Psychological Profiling in Cybersecurity: A Look at LLMs and Psycholinguistic Features
Jean Marie Tshimula, D'Jeff K. Nkashama, Jean Tshibangu Muabila, René Manassé Galekwa, Hugues Kanda, Maximilien V. Dialufuma, Mbuyi Mukendi Didier, Kalonji Kalala, Serge Mundele, Patience Kinshie Lenye, Tighana Wenge Basele, Aristarque Ilunga, Christian N. Mayemba, Nathanaël M. Kasoro, Selain K. Kasereka, Hardy Mikese, Pierre-Martin Tardif, Marc Frappier, Froduald Kabanza, Belkacem Chikhaoui, Shengrui Wang, Ali Mulenda Sumbu, Xavier Ndona, Raoul Kienge-Kienge Intudi
TL;DR
Problem addressed: how psychological profiling can inform cybersecurity defense in the age of capable LLMs.
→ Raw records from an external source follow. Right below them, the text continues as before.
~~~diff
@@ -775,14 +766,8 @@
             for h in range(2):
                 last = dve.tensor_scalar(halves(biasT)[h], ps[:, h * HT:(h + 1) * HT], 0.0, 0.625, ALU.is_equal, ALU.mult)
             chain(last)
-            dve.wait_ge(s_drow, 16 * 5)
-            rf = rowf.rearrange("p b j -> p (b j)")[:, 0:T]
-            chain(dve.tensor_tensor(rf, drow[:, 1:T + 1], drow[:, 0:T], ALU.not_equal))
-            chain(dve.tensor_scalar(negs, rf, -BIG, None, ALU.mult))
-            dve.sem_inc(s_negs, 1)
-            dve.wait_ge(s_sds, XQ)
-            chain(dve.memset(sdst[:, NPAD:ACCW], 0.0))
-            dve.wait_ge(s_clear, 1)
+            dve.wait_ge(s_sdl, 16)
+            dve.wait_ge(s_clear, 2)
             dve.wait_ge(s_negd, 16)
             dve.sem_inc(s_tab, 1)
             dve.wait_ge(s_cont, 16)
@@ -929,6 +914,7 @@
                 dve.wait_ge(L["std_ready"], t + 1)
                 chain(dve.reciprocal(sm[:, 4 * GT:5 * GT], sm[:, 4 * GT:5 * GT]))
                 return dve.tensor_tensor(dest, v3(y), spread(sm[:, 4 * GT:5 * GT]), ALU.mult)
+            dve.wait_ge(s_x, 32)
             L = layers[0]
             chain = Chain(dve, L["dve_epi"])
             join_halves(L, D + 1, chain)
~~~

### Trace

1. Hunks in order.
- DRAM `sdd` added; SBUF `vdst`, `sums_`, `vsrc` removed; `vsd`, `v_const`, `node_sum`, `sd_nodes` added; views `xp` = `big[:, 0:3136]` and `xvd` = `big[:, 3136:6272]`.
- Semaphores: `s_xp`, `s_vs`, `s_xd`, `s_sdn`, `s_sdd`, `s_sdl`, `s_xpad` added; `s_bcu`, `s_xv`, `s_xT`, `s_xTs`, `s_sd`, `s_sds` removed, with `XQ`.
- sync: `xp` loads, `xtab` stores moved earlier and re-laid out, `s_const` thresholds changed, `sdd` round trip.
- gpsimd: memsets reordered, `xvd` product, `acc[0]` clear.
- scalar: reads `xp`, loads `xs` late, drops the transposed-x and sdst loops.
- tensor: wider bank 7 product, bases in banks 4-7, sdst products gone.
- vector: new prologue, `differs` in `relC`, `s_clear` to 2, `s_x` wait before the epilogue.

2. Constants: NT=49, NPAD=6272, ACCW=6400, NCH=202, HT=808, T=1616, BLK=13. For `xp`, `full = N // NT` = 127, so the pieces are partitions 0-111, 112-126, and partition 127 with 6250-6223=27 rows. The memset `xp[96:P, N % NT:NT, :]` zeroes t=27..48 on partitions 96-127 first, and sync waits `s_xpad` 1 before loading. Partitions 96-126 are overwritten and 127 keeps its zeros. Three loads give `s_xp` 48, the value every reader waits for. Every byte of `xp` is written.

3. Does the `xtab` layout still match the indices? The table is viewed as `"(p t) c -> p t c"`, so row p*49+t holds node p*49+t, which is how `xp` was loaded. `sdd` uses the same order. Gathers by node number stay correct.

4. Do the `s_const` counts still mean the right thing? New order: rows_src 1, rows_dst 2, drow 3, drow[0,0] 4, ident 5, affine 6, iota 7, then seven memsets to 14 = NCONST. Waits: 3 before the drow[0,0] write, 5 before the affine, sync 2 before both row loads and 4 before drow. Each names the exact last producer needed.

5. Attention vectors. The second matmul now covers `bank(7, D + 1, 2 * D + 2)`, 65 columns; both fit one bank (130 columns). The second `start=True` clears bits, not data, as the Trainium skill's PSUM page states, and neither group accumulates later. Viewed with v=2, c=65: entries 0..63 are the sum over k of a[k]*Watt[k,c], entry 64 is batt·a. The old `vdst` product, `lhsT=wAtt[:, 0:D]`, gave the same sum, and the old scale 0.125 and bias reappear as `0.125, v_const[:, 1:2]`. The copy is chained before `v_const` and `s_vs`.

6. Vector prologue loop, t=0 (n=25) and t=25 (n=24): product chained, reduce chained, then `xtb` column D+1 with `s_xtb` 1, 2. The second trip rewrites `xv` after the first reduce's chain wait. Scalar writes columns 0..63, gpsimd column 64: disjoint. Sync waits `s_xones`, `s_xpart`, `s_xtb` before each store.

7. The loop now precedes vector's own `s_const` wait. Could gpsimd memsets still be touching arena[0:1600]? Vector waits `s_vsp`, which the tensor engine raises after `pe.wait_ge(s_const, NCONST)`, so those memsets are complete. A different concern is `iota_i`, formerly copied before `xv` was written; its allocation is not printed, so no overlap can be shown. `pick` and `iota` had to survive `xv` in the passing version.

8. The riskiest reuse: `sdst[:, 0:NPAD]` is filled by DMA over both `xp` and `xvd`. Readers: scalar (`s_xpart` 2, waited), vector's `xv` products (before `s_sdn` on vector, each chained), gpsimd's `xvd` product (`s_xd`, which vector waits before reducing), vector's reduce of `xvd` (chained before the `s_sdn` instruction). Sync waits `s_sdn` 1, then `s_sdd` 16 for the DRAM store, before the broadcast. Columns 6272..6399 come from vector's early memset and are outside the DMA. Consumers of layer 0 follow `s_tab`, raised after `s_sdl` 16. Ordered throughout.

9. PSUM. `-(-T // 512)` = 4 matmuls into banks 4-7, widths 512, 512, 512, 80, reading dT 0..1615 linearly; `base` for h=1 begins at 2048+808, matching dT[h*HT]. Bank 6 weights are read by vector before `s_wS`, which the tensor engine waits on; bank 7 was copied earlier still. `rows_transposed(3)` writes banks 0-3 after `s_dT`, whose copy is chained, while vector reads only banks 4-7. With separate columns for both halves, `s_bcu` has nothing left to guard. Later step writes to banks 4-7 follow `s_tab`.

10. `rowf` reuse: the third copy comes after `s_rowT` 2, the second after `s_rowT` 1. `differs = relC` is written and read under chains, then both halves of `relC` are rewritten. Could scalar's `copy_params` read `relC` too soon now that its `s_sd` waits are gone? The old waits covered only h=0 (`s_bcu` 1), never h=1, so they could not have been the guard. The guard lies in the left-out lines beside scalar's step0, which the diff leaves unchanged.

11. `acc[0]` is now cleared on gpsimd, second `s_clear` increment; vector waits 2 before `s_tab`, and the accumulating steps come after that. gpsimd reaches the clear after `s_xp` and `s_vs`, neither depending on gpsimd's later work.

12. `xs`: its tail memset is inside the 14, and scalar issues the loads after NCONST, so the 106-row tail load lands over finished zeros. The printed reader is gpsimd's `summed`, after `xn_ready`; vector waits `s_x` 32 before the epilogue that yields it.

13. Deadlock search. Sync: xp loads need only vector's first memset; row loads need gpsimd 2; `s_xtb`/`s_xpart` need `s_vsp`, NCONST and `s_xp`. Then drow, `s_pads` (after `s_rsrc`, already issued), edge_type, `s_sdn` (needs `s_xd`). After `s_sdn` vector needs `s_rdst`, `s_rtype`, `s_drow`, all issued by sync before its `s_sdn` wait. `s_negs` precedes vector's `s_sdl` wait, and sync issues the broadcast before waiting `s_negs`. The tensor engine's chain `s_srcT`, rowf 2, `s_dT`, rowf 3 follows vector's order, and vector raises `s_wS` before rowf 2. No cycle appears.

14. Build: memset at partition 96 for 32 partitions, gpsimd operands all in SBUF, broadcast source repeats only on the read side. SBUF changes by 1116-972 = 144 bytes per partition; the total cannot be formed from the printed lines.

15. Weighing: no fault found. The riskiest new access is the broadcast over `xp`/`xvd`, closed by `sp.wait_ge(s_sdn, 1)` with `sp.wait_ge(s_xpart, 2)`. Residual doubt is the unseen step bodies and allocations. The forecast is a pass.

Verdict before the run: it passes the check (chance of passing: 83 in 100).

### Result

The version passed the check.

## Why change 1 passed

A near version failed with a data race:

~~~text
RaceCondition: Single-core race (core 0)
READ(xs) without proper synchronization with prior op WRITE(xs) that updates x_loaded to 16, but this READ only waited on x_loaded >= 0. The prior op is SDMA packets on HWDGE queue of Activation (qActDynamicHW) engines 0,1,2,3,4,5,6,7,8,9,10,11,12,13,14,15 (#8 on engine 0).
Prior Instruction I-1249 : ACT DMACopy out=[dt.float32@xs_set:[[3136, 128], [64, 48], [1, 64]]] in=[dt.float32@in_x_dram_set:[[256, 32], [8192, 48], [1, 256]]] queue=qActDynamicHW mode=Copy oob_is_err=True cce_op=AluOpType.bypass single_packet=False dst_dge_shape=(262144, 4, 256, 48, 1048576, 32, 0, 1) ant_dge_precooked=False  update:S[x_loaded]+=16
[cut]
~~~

Approach: synthesize literature on LLM-based profiling and psycholinguistic cues, including LIWC and Big Five concepts, and discuss benefits, challenges, and ethics. Contributions: guidance on applying LLMs and psycholinguistic features for threat detection, along with a framework for ethical deployment and future research directions. Significance: offers a path to deeper behavioral intelligence in cybersecurity and underscores governance needs for responsible use.
Abstract
The increasing sophistication of cyber threats necessitates innovative approaches to cybersecurity. In this paper, we explore the potential of psychological profiling techniques, particularly focusing on the utilization of Large Language Models (LLMs) and psycholinguistic features. We investigate the intersection of psychology and cybersecurity, discussing how LLMs can be employed to analyze textual data for identifying psychological traits of threat actors. We explore the incorporation of psycholinguistic features, such as linguistic patterns and emotional cues, into cybersecurity frameworks. Our research underscores the importance of integrating psychological perspectives into cybersecurity practices to bolster defense mechanisms against evolving threats.